-- What is being asked --
Please start at the first line of the records beneath and quote each line exactly, ending with the line containing "X = mybir.AxisListType.X".

-- Given data --
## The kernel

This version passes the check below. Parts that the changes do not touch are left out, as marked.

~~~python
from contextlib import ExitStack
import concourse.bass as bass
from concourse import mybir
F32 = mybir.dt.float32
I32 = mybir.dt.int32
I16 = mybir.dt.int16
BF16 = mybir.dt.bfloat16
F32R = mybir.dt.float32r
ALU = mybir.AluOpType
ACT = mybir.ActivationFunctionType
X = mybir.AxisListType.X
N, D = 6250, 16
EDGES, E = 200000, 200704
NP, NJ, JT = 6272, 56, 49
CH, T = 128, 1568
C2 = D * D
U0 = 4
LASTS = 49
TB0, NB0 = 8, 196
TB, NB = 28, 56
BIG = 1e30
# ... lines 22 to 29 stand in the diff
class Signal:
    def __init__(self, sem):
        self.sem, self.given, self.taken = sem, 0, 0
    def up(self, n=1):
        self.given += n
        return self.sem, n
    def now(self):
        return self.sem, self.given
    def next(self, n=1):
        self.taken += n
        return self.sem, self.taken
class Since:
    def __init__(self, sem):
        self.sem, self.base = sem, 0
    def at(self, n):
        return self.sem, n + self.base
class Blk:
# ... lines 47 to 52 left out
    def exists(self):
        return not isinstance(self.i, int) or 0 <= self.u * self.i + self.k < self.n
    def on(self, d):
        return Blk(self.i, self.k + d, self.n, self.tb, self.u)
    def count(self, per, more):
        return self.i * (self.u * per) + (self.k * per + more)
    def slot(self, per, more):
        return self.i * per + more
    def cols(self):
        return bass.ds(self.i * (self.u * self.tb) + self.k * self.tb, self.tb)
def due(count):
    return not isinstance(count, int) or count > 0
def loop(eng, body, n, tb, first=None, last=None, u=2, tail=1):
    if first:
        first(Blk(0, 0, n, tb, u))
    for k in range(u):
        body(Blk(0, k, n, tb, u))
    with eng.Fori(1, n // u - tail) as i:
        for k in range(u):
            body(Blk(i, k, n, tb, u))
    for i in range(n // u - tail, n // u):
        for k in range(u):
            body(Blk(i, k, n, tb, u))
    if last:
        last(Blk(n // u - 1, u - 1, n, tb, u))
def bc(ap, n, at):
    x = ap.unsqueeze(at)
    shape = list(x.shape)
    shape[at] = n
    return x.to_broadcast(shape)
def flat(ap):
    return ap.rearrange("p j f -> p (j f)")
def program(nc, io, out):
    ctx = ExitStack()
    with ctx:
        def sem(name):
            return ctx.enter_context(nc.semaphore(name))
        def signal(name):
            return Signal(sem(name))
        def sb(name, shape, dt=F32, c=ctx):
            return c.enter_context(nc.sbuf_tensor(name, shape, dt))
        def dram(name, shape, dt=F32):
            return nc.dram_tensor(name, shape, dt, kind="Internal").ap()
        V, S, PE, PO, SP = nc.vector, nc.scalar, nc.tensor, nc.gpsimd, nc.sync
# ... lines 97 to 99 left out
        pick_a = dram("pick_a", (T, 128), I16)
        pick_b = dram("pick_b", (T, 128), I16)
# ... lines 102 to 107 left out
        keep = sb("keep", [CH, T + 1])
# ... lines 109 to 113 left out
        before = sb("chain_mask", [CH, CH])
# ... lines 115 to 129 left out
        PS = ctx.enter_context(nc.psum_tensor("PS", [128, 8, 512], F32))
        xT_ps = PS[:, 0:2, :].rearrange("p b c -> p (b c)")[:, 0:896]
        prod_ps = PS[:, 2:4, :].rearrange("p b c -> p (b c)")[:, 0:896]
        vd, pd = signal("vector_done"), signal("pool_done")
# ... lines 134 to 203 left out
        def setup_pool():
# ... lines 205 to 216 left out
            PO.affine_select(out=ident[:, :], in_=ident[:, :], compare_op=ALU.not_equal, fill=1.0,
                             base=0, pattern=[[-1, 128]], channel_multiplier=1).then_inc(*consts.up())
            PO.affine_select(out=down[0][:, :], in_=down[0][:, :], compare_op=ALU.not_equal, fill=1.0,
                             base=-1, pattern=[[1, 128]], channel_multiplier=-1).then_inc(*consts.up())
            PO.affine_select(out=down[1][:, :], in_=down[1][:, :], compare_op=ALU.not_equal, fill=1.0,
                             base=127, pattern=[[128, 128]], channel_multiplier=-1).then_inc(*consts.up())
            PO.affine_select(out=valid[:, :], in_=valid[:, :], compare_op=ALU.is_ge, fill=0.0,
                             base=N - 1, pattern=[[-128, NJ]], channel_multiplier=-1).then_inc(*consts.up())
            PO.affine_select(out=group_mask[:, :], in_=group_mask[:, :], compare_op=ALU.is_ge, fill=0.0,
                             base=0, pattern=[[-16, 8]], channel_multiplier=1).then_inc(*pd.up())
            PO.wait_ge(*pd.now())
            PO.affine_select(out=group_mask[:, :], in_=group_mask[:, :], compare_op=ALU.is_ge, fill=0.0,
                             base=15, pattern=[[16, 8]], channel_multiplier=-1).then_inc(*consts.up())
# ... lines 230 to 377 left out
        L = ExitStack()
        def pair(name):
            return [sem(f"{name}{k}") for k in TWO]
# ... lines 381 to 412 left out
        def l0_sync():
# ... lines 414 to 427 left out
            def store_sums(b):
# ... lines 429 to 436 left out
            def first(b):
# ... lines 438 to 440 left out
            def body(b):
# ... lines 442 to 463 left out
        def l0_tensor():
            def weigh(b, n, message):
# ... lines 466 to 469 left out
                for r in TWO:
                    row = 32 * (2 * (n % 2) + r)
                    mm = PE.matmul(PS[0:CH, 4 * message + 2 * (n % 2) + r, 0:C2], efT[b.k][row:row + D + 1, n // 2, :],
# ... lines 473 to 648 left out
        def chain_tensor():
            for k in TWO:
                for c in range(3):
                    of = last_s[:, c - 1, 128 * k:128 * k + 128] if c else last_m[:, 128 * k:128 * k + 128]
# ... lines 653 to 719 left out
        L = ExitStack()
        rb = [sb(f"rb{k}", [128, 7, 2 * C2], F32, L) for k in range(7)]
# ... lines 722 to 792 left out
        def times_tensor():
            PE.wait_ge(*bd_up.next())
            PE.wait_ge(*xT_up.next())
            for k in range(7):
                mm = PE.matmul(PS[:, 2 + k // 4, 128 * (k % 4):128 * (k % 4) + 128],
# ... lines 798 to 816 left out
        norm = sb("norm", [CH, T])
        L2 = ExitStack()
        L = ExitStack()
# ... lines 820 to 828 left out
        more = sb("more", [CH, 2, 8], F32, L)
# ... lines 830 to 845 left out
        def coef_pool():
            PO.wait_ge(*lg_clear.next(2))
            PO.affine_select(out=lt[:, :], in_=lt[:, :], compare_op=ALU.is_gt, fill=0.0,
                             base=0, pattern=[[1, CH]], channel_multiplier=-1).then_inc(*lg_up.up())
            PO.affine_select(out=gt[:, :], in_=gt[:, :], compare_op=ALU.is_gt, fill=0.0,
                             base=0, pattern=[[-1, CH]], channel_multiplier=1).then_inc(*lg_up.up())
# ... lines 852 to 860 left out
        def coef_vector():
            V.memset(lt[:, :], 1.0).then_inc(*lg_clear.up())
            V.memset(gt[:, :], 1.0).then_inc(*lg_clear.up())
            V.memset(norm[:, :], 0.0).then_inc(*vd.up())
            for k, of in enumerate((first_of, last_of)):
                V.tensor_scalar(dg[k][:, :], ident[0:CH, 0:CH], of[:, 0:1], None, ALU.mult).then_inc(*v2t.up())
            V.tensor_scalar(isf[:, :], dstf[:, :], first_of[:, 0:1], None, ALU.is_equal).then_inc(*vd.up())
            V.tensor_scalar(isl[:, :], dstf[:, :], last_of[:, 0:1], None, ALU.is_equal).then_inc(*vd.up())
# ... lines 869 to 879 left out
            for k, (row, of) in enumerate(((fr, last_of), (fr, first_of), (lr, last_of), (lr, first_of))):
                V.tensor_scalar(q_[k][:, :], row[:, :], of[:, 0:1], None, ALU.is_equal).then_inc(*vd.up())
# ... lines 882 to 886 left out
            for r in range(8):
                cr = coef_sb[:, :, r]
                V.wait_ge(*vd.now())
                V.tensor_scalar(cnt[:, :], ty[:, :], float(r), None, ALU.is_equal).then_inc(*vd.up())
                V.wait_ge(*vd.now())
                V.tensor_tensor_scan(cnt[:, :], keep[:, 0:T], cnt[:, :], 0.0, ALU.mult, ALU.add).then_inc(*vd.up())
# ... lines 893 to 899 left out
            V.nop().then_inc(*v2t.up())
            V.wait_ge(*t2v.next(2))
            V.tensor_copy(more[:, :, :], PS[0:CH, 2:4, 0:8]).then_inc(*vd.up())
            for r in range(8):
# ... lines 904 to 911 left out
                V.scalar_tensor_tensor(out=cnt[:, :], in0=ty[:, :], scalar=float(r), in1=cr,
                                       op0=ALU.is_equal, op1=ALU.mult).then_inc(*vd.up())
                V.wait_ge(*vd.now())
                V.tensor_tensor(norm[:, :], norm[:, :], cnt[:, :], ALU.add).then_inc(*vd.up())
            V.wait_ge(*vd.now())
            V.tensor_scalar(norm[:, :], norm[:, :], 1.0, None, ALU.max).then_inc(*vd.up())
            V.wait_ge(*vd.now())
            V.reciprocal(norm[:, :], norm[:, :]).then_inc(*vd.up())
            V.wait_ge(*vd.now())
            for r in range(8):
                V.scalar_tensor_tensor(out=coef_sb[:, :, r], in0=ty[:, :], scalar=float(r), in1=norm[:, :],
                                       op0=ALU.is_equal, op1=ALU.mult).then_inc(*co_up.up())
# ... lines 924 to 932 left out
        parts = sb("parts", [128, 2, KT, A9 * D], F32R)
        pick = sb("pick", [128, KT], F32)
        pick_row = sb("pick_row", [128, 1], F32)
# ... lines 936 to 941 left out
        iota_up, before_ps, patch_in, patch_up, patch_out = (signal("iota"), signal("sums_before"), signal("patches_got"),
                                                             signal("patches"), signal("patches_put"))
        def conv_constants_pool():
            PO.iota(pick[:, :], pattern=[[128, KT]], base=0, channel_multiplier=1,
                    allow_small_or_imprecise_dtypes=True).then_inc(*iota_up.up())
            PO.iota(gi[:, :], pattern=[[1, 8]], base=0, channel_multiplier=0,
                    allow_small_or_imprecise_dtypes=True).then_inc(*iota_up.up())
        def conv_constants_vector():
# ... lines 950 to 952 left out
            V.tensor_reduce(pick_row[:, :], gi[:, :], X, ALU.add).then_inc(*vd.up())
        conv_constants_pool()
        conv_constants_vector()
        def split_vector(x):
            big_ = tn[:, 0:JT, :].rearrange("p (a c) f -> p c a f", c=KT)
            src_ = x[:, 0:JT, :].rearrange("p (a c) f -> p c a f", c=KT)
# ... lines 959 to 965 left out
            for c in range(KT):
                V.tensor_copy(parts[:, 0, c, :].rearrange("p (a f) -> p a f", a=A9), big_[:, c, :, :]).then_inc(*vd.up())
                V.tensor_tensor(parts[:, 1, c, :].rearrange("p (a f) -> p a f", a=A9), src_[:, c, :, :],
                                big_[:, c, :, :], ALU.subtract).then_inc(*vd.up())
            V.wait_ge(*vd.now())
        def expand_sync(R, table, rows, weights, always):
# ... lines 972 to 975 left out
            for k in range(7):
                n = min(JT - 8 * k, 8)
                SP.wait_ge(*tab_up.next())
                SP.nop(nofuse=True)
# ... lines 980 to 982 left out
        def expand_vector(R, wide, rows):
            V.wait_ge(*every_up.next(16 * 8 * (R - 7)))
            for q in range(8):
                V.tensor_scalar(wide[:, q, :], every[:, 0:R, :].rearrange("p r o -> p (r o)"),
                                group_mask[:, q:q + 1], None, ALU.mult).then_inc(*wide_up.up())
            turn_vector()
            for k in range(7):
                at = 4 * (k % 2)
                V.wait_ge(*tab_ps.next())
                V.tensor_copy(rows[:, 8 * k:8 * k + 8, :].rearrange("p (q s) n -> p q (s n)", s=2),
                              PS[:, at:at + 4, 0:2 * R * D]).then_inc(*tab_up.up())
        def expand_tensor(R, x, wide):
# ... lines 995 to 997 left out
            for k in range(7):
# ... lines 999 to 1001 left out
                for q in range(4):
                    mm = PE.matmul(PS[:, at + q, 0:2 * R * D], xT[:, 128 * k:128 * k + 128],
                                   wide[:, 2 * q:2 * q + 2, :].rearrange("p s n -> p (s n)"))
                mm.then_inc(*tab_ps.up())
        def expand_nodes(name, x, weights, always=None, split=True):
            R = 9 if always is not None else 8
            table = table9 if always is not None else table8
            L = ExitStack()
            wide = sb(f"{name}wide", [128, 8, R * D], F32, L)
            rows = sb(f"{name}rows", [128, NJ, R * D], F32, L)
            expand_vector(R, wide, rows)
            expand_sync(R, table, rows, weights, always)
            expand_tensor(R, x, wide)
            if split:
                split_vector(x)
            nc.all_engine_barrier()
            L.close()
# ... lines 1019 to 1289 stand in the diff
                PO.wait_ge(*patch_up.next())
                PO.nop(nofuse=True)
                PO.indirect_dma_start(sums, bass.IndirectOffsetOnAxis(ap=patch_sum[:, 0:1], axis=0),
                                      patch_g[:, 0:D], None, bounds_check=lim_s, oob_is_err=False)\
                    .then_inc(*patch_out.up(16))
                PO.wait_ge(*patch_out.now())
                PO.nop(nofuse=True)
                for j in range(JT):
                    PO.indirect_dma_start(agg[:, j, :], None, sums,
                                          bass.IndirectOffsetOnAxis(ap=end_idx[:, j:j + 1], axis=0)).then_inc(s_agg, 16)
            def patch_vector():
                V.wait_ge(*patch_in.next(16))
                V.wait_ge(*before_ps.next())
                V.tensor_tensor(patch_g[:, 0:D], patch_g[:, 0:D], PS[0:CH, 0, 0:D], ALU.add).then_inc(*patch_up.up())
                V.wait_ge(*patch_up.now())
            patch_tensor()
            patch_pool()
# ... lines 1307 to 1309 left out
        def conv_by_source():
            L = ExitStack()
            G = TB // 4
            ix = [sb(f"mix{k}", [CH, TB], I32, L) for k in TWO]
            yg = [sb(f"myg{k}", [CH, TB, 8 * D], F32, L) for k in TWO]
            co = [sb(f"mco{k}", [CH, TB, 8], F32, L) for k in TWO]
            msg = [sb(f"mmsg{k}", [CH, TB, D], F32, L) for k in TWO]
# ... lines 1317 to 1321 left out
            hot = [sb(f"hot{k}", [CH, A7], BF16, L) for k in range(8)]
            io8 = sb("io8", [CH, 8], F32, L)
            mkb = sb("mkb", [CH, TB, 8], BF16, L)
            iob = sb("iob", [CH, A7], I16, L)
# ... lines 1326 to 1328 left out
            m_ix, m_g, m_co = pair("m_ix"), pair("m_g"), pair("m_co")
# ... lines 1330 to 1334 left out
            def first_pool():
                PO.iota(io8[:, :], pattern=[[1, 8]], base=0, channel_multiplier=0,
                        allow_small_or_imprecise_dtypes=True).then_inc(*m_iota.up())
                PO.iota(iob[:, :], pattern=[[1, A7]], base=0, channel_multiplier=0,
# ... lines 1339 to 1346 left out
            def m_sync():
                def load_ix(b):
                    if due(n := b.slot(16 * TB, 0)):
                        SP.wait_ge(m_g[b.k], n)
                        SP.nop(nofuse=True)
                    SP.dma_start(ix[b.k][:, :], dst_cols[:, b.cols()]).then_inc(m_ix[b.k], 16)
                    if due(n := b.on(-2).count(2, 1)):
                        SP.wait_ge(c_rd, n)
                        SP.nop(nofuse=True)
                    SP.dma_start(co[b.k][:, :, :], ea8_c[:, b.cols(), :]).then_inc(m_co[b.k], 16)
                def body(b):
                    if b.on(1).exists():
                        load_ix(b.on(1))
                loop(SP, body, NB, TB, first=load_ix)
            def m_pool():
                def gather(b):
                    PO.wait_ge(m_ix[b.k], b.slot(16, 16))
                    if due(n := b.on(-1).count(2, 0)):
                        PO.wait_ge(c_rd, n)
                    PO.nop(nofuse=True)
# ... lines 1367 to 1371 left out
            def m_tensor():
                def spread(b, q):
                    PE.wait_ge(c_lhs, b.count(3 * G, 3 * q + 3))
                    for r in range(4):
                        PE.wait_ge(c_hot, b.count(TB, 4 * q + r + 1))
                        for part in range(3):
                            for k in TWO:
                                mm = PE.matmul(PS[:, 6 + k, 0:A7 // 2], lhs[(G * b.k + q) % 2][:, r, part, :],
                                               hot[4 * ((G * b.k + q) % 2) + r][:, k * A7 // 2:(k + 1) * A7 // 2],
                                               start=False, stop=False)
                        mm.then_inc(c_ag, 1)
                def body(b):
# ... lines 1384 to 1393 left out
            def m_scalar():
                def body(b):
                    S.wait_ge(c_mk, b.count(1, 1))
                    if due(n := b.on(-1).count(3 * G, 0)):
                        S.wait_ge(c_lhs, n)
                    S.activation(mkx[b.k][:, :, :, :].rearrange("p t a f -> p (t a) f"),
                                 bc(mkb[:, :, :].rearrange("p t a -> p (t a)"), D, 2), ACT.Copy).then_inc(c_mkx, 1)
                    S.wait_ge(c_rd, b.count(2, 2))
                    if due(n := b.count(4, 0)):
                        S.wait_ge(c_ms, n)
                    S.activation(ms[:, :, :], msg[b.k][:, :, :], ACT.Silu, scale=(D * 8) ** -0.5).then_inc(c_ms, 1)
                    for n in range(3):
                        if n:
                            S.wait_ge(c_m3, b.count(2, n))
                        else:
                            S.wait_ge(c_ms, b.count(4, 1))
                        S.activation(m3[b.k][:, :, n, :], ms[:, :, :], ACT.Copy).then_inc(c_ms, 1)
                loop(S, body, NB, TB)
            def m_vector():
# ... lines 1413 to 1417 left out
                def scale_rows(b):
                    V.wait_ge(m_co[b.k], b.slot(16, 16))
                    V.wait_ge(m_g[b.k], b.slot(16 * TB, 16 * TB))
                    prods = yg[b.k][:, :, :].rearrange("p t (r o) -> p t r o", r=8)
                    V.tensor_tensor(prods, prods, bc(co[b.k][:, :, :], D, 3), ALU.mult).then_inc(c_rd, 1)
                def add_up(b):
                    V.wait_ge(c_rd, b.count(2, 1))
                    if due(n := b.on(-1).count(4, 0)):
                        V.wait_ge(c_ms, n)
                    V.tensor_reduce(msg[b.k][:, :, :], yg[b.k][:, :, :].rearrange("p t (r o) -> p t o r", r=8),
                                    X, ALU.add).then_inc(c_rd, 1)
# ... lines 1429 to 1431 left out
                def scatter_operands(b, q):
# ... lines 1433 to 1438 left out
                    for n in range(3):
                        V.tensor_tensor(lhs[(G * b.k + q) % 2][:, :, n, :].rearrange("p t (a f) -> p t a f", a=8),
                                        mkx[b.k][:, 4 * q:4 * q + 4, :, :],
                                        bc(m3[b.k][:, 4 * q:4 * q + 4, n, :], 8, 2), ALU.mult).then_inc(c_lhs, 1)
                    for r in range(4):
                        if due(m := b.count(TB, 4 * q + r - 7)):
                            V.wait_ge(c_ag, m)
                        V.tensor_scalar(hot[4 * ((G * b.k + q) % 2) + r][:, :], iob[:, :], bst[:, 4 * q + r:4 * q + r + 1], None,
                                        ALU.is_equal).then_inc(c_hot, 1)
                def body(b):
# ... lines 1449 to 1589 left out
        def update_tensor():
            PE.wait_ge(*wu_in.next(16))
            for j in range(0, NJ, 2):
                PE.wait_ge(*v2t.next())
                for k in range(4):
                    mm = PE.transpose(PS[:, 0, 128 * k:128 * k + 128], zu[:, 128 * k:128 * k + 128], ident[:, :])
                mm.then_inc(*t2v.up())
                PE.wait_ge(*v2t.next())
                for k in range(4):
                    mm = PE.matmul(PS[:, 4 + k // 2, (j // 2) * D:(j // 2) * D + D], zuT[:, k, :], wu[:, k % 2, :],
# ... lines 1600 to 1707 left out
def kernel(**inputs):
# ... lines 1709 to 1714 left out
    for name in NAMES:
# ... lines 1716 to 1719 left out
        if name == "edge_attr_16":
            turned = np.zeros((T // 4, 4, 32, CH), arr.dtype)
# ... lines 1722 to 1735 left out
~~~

-- Problem solution --
## The kernel

This version passes the check below. Parts that the changes do not touch are left out, as marked.

~~~python
from contextlib import ExitStack
import concourse.bass as bass
from concourse import mybir
F32 = mybir.dt.float32
I32 = mybir.dt.int32
I16 = mybir.dt.int16
BF16 = mybir.dt.bfloat16
F32R = mybir.dt.float32r
ALU = mybir.AluOpType
ACT = mybir.ActivationFunctionType
X = mybir.AxisListType.X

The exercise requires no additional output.